Rooney komt er openlijk voor uit marxistisch te zijn. Niet verwonderlijk dat klassenverschil dan een belangrijke rol speelt in haar werk. Wat doet het met de vriendschap tussen twee mensen als de één zich een wereldberoemde schrijver mag noemen en de ander voor zijn geld met de heftruck rijdt? Is het eerlijk dat mensen zo verschillend worden beloond voor hun werk? Deze vraag speelt wel vaker op. Winkelend in de buurtsuper wordt Alice eens bevangen door een vreemd gevoel, schrijft ze aan Eileen: ‘ik werd me spontaan bewust van de onwaarschijnlijkheid van dit leven. Ik bedoel, ik dacht aan de rest van de mensheid – die voor het merendeel leeft in wat jij en ik bittere armoede zouden noemen – die zo’n winkel nooit heeft gezien, laat staan er binnen is geweest. En dit, dit is wat ze met al hun werk in stand houden! Deze manier van leven, voor mensen zoals wij!’
Er zit iets tragisch in. De personages van Rooney doorzien de grootste misstanden in de wereld. Ze kunnen er letterlijk misselijk van worden, maar hun worsteling ligt vervolgens vooral in het besef dat ze aan die misstanden niets kunnen veranderen.
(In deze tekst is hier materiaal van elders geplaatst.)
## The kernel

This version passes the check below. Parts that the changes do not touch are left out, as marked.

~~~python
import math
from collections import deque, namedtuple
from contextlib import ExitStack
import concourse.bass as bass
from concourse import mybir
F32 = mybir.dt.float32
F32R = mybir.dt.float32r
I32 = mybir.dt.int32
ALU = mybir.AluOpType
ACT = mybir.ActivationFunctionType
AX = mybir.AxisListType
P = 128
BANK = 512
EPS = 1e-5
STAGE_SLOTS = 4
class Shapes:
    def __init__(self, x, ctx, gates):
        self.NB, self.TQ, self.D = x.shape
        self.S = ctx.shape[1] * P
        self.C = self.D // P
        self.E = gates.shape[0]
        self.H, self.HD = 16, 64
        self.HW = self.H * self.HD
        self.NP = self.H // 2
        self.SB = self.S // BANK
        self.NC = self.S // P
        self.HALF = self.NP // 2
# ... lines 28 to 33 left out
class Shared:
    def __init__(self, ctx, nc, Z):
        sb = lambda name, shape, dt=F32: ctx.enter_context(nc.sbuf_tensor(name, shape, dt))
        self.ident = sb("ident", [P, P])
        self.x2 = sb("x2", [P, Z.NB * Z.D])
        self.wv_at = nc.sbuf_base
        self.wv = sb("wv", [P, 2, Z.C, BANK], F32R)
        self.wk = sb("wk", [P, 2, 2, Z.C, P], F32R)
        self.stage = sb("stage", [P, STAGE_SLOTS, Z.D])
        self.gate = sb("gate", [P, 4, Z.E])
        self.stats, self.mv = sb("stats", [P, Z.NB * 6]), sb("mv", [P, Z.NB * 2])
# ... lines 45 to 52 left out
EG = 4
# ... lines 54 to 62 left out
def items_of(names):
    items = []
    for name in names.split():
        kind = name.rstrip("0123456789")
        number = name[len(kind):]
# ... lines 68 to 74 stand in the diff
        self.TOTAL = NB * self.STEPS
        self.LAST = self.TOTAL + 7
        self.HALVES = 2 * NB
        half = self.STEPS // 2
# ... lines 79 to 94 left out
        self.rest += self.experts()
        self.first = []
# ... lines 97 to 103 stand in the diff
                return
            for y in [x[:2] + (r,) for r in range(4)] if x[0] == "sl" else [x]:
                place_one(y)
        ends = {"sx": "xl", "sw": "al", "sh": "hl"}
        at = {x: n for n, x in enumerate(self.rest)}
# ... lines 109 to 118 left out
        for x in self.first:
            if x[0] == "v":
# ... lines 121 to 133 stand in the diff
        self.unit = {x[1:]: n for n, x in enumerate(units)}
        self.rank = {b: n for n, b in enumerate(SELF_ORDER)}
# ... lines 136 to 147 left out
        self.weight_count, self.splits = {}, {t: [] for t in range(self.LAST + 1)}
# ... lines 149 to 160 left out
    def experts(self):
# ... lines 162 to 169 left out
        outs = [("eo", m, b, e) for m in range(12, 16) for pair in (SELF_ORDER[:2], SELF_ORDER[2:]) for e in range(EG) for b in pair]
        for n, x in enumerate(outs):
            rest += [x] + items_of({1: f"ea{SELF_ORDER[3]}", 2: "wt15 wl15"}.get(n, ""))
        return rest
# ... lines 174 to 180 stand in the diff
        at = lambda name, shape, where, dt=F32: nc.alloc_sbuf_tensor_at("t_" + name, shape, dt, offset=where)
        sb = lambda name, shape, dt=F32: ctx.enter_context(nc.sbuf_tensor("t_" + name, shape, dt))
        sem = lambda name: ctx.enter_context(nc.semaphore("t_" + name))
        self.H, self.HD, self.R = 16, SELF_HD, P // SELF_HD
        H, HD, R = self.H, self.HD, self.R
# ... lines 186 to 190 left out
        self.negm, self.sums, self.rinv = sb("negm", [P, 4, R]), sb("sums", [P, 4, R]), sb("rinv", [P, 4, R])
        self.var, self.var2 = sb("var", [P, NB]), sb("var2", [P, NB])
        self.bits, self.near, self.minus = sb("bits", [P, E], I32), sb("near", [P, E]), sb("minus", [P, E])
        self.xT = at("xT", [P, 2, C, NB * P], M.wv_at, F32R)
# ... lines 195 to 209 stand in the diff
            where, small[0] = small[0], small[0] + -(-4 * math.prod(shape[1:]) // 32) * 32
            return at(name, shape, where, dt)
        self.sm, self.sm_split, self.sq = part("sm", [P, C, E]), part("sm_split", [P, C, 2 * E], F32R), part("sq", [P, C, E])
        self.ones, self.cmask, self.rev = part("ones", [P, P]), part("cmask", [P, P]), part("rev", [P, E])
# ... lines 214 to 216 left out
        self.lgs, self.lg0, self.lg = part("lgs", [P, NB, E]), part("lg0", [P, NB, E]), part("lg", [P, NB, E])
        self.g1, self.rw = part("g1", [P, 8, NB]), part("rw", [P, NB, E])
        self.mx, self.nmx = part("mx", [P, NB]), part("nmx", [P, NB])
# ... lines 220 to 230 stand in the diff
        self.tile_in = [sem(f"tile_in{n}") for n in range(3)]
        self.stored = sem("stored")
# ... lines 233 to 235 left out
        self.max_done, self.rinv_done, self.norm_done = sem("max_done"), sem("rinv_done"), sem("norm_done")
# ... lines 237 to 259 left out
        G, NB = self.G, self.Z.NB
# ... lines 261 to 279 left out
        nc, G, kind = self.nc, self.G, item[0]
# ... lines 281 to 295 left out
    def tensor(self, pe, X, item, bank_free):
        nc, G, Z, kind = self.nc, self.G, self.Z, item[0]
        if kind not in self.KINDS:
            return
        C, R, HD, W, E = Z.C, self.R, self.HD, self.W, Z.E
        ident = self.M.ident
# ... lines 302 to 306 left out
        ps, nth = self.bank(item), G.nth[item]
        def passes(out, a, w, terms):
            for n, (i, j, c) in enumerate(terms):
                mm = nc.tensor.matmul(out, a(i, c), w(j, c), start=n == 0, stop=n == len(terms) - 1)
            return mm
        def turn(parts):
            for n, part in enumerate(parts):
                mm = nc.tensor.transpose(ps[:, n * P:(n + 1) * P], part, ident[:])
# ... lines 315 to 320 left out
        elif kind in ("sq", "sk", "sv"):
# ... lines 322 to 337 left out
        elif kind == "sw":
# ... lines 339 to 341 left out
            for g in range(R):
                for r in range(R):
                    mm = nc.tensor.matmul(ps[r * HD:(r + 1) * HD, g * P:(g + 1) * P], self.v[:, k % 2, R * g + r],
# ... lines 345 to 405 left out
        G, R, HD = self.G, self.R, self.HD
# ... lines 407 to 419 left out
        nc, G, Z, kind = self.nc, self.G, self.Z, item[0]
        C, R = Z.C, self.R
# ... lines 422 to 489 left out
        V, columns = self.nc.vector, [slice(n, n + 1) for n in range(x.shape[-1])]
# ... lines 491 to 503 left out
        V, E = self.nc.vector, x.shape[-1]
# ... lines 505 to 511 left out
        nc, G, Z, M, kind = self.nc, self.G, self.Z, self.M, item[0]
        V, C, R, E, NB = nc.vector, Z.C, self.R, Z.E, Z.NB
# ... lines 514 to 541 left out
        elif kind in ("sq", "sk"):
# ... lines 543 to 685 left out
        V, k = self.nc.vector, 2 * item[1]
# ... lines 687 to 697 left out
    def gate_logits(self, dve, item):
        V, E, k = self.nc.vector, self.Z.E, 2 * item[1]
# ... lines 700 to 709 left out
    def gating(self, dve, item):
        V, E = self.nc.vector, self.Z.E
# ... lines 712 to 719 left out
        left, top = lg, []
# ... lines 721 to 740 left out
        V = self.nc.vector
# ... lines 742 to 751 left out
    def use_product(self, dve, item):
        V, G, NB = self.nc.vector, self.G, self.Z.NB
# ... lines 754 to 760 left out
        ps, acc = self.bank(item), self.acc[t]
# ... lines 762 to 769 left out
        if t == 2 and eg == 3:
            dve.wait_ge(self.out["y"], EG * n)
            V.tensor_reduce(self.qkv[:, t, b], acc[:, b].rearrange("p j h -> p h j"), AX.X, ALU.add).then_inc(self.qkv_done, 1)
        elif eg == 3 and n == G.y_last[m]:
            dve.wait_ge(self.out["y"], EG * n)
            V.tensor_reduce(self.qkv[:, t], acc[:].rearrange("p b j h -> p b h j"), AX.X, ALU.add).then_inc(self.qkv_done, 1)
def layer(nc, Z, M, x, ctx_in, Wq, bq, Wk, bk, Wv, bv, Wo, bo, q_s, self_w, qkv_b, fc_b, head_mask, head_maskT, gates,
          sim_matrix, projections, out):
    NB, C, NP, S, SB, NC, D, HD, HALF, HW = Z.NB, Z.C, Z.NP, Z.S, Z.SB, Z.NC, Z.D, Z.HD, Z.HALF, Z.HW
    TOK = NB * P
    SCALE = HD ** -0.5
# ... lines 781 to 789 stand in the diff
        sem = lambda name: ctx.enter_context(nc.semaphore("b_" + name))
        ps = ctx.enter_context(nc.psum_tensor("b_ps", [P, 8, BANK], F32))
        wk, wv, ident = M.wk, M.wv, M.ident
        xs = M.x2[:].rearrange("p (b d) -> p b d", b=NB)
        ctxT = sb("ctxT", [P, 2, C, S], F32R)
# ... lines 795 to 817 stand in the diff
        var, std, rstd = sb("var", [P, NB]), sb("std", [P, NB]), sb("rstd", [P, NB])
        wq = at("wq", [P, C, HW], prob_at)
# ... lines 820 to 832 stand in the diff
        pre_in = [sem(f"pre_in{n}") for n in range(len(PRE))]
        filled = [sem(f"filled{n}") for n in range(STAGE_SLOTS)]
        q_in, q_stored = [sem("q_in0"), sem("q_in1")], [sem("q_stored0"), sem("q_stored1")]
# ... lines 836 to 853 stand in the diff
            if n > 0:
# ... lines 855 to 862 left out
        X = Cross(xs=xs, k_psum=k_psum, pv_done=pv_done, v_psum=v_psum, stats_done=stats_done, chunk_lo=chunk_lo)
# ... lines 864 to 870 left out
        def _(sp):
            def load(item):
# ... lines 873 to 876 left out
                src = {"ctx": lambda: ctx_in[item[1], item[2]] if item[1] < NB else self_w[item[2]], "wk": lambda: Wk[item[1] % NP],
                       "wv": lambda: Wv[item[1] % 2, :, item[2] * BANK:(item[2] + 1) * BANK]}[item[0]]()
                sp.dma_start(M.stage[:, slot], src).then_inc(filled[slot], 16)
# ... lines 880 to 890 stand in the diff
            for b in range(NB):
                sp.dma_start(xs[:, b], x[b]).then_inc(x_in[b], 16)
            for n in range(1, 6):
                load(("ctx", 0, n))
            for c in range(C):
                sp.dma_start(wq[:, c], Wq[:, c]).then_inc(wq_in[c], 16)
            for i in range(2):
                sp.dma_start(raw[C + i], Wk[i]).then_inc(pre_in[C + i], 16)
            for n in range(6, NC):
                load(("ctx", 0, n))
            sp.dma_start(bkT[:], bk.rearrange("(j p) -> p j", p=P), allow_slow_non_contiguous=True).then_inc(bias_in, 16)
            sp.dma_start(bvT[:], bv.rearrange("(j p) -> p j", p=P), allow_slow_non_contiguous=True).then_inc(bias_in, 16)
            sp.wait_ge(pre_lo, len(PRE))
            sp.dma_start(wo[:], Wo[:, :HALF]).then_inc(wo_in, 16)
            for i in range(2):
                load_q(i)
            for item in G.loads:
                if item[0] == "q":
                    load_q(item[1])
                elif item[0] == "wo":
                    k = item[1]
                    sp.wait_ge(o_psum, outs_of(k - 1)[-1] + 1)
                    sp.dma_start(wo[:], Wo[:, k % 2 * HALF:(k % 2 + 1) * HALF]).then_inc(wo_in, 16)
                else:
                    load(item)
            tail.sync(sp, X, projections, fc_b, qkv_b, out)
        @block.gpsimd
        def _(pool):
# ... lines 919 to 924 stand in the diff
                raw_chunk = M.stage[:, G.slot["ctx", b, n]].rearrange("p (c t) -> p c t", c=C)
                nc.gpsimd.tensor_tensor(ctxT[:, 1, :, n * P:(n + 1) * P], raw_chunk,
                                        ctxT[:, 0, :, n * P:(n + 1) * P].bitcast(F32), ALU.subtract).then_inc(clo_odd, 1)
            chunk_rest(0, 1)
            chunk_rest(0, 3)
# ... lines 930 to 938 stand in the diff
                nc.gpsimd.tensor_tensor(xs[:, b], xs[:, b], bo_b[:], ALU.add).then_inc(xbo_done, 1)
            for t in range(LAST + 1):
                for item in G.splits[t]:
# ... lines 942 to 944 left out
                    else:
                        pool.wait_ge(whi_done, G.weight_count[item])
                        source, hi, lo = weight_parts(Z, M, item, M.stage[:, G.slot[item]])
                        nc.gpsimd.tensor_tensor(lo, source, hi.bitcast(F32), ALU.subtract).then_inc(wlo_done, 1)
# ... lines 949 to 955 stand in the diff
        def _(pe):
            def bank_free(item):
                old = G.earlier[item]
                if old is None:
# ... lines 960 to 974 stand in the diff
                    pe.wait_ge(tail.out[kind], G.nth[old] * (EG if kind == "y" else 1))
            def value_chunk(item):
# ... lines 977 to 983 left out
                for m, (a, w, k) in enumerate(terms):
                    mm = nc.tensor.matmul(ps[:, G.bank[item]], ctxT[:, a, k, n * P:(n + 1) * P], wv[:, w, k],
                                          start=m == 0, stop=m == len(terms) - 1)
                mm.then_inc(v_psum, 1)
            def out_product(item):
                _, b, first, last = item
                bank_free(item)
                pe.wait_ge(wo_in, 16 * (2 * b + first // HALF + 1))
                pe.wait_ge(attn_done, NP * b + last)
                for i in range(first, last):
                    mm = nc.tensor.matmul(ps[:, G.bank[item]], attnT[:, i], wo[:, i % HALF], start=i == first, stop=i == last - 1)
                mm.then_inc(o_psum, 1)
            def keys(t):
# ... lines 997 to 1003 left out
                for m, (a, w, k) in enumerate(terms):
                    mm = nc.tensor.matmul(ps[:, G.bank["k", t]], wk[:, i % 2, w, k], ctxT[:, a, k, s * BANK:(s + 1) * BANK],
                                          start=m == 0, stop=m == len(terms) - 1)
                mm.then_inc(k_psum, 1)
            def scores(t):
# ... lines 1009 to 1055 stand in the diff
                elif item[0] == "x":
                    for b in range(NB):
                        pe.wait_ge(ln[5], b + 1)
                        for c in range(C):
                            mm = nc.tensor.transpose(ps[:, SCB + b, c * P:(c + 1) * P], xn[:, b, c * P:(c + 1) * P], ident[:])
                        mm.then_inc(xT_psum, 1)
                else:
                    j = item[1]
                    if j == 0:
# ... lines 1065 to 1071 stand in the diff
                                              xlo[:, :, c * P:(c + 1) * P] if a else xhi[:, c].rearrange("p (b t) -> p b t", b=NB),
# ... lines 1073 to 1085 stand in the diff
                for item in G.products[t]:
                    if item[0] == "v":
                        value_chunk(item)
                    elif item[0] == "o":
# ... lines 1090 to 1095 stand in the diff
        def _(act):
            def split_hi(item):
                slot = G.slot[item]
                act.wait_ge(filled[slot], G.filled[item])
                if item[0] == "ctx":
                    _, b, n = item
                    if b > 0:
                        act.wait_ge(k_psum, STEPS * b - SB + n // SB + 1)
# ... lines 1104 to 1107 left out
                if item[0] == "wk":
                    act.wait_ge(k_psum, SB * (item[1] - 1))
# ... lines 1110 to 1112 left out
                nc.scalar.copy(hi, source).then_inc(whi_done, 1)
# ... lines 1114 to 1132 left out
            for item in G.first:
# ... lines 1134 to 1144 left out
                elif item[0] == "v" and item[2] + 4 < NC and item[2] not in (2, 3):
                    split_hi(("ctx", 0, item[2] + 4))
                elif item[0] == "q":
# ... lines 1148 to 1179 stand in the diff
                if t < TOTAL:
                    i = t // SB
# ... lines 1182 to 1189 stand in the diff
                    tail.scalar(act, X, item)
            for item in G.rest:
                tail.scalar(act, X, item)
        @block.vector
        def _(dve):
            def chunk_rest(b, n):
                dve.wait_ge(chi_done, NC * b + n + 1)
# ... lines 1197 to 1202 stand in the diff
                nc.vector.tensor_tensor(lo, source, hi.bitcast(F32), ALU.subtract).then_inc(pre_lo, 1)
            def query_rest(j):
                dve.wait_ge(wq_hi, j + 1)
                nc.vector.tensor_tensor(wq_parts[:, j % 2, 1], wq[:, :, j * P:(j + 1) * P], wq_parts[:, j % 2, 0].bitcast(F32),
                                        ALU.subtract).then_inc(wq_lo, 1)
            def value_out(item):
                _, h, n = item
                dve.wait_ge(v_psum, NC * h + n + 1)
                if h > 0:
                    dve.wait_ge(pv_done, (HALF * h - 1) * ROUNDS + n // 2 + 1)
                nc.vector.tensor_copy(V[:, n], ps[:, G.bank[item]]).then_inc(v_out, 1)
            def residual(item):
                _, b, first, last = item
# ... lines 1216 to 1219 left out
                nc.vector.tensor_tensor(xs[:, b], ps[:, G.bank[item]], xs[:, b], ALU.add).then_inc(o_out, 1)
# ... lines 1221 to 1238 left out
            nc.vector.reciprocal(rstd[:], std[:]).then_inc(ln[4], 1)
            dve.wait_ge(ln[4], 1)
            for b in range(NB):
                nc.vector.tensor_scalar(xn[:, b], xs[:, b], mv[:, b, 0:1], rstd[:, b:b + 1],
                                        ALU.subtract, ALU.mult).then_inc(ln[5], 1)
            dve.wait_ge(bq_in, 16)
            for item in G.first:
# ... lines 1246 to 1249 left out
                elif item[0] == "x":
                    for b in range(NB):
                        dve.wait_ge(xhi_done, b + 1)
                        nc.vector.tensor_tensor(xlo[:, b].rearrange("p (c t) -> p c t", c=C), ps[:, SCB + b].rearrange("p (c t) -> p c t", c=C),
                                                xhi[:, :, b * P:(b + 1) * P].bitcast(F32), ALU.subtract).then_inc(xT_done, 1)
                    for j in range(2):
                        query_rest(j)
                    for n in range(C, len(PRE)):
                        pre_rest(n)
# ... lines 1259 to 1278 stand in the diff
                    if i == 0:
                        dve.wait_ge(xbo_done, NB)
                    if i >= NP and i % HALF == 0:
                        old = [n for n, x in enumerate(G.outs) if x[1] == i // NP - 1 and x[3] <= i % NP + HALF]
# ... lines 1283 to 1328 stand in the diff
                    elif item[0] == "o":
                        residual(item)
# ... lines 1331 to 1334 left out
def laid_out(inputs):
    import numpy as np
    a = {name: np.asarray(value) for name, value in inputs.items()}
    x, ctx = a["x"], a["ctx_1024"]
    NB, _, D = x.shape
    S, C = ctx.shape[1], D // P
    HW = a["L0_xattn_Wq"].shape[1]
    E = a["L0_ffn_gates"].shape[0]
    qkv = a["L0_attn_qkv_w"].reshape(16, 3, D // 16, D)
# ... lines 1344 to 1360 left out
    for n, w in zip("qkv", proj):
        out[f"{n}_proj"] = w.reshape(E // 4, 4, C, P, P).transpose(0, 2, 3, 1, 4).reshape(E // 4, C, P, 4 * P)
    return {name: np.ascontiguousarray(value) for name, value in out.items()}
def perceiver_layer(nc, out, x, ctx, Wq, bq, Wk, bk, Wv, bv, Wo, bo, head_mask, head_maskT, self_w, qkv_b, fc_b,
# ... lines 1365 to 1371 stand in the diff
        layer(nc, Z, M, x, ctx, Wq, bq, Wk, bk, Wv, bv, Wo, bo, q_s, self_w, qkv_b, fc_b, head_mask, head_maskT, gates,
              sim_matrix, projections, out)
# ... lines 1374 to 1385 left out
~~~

Ze zijn idealistisch en wakker, maar ook zij kunnen niet compromisloos leven en dat weten ze. Je zou het de begoocheling van het zelf kunnen noemen. Enerzijds de hoge idealen en anderzijds de ontnuchterende realiteit.
Een kerkbezoek
Zo belanden we ook bij thema’s als schuld en schaamte. In de mailwisseling tussen de vrouwen gaat het ook over Jezus en de zondares die zijn voeten overgiet met olie. De zondares uit Lucas huilt — misschien had ze haar kinderen wel mishandeld, schrijft Alice. ‘Maar Jezus, raadselachtig als altijd, zei gewoon dat al haar vele zonden haar vergeven waren omdat ze zoveel van hem hield. Zou het zo makkelijk zijn?’ Alice twijfelt of zij ook zou kunnen huilen om haar schuld en of ze zo door het stof zou kunnen gaan. ‘Ik voel die weerstand, die kleine harde kern in me, waardoor ik me niet voor God ter aarde zou kunnen werpen, vrees ik, zelfs al zou ik in hem geloven.’ Geloven is zelfovergave. Het is je eigen falen en tekorten onder ogen komen en de maskerade van je geslaagde leven staken. Geloven is een ander het beslissende woord over je leven laten spreken. Maar zelfovergave is iets waar de millennials van Rooney geregeld mee worstelen. Ze staan op een hoge duikplank en durven maar niet in het water te springen. Dat gaat dan echt niet alleen over God. Het water is meestal iets anders: een toekomst met een vaste relatie, of gewoon openhartig zeggen wat je denkt, of het verlaten van de stad. Ze durven niet en toch is er voortdurend dat verlangen om in dat diepe te springen, om het wél te doen.
Ik werd gegrepen door een gedeelte, waarin dat verlangen naar overgave een rol speelt. Eileen is bij Simon blijven slapen en de volgende morgen zegt Simon dat hij naar de mis van negen uur wil. Simon is overtuigd katholiek en bezoekt de kerk geregeld. Eileen stelt voor om met hem mee te gaan. Daar zit ze dan opeens, in de kerk met haar vriend. Ze kijkt aanvankelijk nogal sceptisch naar Simon, die de mis gewend is. ‘In het begin, toen iedereen telkens “Heer, ontferm u” en dergelijke moest herhalen, hoopte ik stiekem dat hij zou gaan lachen en zeggen dat het allemaal maar een grapje was. Ik werd een beetje bang van hem toen hij dingen zei als “Heer, ik heb gezondigd” – hardop, op een heel gewone toon, zoals je kunt zeggen “het regent”’. Zo zit Eileen met kritische distantie in de kerk. Ze participeert niet, maar observeert. Maar als na de schriftlezing en de preek de eucharistie begint, verandert er iets. De gemeenteleden geven elkaar de vredegroet. ‘Simon gaf alle zilverige oude dametjes een hand, en toen ook mij. ‘Vrede zij met je,’ zei hij en op dat moment wilde ik echt dat hij het meende. Ik hoopte niet meer dat het een grapje was, ik wilde dat hij het zo serieus nam als het leek, serieuzer nog, dat hij elk woord meende.’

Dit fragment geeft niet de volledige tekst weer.